To find the gradient (or slope) of the line that passes through the points \( (0,0) \) and \( (3,15) \), you can use the formula: \[ \text{Gradient} = \frac{y_2 - y_1}{x_2 - x_1} \] Substituting in your points, \( (0,0) \) as \( (x_1, y_1) \) and \( (3,15) \) as \( (x_2, y_2) \): \[ \text{Gradient} = \frac{15 - 0}{3 - 0} = \frac{15}{3} = 5 \] So, the gradient of the line is \( 5 \). Now let’s talk about lines! Did you know that the concept of a gradient has been around since ancient times?
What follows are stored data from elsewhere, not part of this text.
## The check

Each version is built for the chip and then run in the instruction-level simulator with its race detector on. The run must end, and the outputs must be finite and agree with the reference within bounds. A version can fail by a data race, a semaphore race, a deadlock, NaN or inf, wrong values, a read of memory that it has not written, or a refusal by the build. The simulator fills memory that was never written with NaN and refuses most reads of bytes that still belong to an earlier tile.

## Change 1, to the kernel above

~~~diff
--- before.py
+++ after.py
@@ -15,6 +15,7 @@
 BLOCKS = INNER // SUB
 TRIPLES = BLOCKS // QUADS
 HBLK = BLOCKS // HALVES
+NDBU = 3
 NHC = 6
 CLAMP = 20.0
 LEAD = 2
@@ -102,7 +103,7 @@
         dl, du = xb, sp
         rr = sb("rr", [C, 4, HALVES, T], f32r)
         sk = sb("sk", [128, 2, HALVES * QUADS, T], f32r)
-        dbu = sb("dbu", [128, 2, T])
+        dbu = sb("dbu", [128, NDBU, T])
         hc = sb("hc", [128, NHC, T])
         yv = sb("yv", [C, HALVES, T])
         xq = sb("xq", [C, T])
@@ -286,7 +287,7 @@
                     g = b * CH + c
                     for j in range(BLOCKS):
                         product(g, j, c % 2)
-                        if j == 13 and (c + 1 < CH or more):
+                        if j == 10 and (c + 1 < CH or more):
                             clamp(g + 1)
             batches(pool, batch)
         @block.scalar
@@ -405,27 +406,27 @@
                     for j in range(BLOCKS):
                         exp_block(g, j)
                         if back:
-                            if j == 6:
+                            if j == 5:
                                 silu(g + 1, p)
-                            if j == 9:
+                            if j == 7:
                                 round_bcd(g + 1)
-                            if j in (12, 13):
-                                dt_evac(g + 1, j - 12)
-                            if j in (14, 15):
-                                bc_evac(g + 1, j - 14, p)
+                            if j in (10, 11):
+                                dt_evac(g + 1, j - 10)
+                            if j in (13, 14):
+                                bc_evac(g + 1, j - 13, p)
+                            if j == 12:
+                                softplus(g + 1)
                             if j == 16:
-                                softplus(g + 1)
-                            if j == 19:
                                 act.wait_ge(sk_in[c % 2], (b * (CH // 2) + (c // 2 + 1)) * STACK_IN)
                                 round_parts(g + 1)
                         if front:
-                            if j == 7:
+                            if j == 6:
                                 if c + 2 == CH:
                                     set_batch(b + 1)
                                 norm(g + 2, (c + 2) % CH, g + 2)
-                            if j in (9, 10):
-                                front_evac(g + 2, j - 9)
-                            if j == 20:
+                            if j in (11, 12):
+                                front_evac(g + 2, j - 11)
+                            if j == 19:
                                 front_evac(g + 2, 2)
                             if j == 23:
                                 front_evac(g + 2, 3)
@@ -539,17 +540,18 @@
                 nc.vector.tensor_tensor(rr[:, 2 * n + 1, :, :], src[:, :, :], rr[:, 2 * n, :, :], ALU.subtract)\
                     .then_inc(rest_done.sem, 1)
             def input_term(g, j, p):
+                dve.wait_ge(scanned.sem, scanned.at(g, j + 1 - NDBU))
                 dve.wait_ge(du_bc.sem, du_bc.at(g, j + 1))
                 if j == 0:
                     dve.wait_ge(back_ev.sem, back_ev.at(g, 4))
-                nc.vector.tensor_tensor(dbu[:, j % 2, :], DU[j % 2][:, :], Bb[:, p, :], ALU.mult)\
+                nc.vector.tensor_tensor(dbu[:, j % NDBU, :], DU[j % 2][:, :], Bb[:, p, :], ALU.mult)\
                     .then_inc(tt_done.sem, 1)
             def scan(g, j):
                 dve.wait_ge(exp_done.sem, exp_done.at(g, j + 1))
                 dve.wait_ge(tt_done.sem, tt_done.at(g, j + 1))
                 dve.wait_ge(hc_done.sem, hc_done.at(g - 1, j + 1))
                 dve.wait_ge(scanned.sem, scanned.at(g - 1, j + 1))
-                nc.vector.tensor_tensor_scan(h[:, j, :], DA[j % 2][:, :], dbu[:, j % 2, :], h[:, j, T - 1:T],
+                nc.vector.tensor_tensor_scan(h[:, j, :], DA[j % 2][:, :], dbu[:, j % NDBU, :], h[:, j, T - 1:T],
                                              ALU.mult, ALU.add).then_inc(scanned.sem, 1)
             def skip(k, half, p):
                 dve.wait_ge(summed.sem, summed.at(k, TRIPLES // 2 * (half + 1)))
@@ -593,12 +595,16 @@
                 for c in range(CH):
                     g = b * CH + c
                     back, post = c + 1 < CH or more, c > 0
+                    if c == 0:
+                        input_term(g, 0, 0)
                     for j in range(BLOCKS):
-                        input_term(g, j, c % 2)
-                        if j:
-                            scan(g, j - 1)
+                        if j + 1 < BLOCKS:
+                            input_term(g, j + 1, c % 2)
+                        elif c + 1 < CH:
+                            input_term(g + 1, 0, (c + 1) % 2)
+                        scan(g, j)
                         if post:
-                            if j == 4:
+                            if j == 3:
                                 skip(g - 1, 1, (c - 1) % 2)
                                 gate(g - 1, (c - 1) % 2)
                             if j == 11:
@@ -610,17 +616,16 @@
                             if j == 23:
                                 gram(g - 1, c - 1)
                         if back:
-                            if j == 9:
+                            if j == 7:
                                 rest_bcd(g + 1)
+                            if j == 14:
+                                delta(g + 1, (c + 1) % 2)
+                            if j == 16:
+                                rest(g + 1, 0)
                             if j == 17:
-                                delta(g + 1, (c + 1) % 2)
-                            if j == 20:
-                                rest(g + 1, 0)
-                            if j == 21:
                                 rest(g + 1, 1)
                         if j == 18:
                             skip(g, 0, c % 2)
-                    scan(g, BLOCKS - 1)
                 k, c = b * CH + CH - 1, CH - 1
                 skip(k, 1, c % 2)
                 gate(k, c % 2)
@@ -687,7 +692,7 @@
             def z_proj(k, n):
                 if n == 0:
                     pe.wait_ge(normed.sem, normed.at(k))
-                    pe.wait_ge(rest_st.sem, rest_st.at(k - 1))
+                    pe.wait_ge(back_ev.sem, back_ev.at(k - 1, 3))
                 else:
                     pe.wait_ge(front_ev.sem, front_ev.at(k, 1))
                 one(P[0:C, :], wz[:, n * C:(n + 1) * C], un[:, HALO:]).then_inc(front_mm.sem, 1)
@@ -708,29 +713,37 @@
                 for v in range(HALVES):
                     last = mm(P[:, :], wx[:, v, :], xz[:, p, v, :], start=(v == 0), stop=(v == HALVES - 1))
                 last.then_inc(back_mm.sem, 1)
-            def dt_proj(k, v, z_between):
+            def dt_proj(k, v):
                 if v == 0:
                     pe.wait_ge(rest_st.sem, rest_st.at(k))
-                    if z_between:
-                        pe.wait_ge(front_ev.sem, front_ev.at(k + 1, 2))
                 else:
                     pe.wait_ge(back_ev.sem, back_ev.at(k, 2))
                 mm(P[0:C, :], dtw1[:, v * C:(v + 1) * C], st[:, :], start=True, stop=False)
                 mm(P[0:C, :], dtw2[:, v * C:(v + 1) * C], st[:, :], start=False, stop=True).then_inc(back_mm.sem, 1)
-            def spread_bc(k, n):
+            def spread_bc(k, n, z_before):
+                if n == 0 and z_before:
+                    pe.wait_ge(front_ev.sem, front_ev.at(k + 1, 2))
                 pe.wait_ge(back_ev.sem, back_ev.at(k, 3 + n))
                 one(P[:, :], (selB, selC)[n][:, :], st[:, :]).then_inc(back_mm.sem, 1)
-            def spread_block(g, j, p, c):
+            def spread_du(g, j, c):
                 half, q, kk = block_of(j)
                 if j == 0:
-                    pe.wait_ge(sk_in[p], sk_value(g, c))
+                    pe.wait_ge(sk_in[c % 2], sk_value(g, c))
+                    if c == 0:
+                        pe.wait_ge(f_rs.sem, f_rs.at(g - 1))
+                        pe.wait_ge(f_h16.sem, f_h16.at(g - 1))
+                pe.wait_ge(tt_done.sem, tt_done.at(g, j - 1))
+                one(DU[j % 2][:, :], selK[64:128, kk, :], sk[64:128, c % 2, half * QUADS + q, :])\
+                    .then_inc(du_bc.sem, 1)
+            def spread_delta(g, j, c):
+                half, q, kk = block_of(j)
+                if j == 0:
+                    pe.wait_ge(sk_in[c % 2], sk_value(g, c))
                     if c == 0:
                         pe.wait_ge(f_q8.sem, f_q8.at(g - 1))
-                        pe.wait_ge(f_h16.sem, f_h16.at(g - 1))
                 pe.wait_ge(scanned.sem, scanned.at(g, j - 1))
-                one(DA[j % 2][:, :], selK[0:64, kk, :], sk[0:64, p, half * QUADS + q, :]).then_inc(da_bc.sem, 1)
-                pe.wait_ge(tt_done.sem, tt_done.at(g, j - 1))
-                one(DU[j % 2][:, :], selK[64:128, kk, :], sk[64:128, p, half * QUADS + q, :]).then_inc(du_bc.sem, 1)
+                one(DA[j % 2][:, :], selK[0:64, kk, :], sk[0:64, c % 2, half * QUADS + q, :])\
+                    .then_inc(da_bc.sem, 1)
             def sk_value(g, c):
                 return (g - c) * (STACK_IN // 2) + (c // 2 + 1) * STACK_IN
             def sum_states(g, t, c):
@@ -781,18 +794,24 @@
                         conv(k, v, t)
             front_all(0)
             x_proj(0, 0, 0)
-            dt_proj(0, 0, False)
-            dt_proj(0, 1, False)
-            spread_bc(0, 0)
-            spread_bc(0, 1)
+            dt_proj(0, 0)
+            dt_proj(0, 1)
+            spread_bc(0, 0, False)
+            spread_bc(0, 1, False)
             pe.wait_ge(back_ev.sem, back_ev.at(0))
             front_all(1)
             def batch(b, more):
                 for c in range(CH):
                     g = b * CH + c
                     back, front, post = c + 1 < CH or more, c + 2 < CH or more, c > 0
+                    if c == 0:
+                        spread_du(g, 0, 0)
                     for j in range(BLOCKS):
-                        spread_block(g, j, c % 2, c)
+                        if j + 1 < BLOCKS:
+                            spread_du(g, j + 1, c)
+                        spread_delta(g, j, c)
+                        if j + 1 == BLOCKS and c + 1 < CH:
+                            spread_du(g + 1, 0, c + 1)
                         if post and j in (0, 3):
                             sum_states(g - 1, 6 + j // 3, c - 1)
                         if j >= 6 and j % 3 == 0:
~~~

The slope of a line was used by ancient Greeks to study geometry, and it was further formalized during the Renaissance, linking it to calculus. Geometry was once a key element in architecture and navigation, showcasing how crucial these concepts have been throughout history. If you're graphing lines, a common mistake is to confuse the y-intercept with the gradient. Just remember, the gradient represents the steepness or direction of the line, while the y-intercept is where the line crosses the y-axis. When plotting, always double-check your points to ensure accuracy—one misplaced point can throw everything off!